Each line of the entries below that holds "mult" is needed, copied in full.

════

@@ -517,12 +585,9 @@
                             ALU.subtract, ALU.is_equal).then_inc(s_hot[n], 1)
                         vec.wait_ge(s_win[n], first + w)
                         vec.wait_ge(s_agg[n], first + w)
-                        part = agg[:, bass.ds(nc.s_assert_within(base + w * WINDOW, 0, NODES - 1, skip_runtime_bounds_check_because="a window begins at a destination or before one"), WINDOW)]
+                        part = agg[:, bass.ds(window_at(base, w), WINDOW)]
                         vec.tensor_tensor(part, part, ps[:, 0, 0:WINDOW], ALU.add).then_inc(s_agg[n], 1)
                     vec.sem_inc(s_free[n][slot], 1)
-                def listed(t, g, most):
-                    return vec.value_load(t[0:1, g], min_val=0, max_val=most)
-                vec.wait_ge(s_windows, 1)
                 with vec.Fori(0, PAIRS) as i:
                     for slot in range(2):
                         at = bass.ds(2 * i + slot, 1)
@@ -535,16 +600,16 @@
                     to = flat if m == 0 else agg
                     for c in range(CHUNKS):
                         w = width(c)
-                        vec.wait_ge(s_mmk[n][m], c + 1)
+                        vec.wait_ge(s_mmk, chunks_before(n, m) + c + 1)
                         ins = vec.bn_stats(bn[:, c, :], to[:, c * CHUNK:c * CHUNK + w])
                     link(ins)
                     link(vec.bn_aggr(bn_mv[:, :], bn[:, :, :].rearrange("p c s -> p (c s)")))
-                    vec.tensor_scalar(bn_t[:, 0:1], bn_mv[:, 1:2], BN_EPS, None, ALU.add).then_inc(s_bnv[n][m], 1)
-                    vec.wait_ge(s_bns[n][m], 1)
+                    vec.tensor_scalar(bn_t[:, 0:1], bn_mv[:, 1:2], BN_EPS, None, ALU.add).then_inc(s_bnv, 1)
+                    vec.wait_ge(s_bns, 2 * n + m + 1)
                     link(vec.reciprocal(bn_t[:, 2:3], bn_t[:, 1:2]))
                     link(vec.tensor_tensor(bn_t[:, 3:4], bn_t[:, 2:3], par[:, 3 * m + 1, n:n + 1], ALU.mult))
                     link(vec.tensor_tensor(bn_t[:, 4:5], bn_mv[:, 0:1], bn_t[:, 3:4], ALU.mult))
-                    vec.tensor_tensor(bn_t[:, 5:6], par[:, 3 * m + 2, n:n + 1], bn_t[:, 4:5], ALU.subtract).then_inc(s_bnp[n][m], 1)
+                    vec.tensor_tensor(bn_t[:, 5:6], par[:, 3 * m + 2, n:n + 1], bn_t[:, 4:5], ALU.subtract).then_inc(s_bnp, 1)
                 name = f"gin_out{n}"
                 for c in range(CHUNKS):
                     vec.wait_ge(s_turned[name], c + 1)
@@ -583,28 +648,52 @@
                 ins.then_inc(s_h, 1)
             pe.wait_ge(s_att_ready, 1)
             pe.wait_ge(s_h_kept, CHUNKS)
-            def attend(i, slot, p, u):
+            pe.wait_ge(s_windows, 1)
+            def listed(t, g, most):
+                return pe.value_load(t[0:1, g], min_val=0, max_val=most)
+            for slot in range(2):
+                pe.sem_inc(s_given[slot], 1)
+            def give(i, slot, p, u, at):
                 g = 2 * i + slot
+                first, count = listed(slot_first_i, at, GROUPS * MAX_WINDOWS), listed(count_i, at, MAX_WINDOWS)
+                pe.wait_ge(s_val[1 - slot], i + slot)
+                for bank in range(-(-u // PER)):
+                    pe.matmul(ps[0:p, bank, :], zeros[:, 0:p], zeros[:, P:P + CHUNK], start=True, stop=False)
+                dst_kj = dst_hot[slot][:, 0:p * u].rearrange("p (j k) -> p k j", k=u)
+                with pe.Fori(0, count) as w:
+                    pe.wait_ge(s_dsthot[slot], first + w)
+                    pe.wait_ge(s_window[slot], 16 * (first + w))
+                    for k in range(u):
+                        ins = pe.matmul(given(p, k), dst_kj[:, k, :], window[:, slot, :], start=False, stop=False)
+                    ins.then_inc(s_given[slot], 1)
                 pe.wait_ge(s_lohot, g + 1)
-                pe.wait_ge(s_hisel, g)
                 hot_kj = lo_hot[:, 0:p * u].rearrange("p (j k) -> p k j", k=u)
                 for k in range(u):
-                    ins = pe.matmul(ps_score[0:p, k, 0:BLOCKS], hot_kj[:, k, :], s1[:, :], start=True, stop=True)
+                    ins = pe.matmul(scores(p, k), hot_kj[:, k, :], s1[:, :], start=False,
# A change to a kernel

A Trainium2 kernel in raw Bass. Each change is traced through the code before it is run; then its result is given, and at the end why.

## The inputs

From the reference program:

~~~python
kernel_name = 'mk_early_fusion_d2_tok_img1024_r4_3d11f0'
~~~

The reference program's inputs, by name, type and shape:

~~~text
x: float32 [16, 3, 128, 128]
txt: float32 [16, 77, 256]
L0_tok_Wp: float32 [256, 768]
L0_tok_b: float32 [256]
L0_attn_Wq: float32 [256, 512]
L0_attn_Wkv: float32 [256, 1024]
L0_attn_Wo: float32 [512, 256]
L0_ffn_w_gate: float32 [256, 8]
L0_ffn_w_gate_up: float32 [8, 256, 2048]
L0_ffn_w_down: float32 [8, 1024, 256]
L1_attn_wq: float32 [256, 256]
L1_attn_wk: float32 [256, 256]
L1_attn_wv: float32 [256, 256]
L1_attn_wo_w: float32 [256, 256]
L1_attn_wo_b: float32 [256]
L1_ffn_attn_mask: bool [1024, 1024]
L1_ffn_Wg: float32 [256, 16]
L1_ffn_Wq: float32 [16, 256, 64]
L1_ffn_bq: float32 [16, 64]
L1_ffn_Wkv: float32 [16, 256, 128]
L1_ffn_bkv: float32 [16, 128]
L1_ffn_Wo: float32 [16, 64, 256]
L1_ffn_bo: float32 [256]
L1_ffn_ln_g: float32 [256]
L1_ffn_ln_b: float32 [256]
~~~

════

(RESPONSE):
                     link(vec.tensor_tensor(bn_t[:, 3:4], bn_t[:, 2:3], par[:, 3 * m + 1, n:n + 1], ALU.mult))
                     link(vec.tensor_tensor(bn_t[:, 4:5], bn_mv[:, 0:1], bn_t[:, 3:4], ALU.mult))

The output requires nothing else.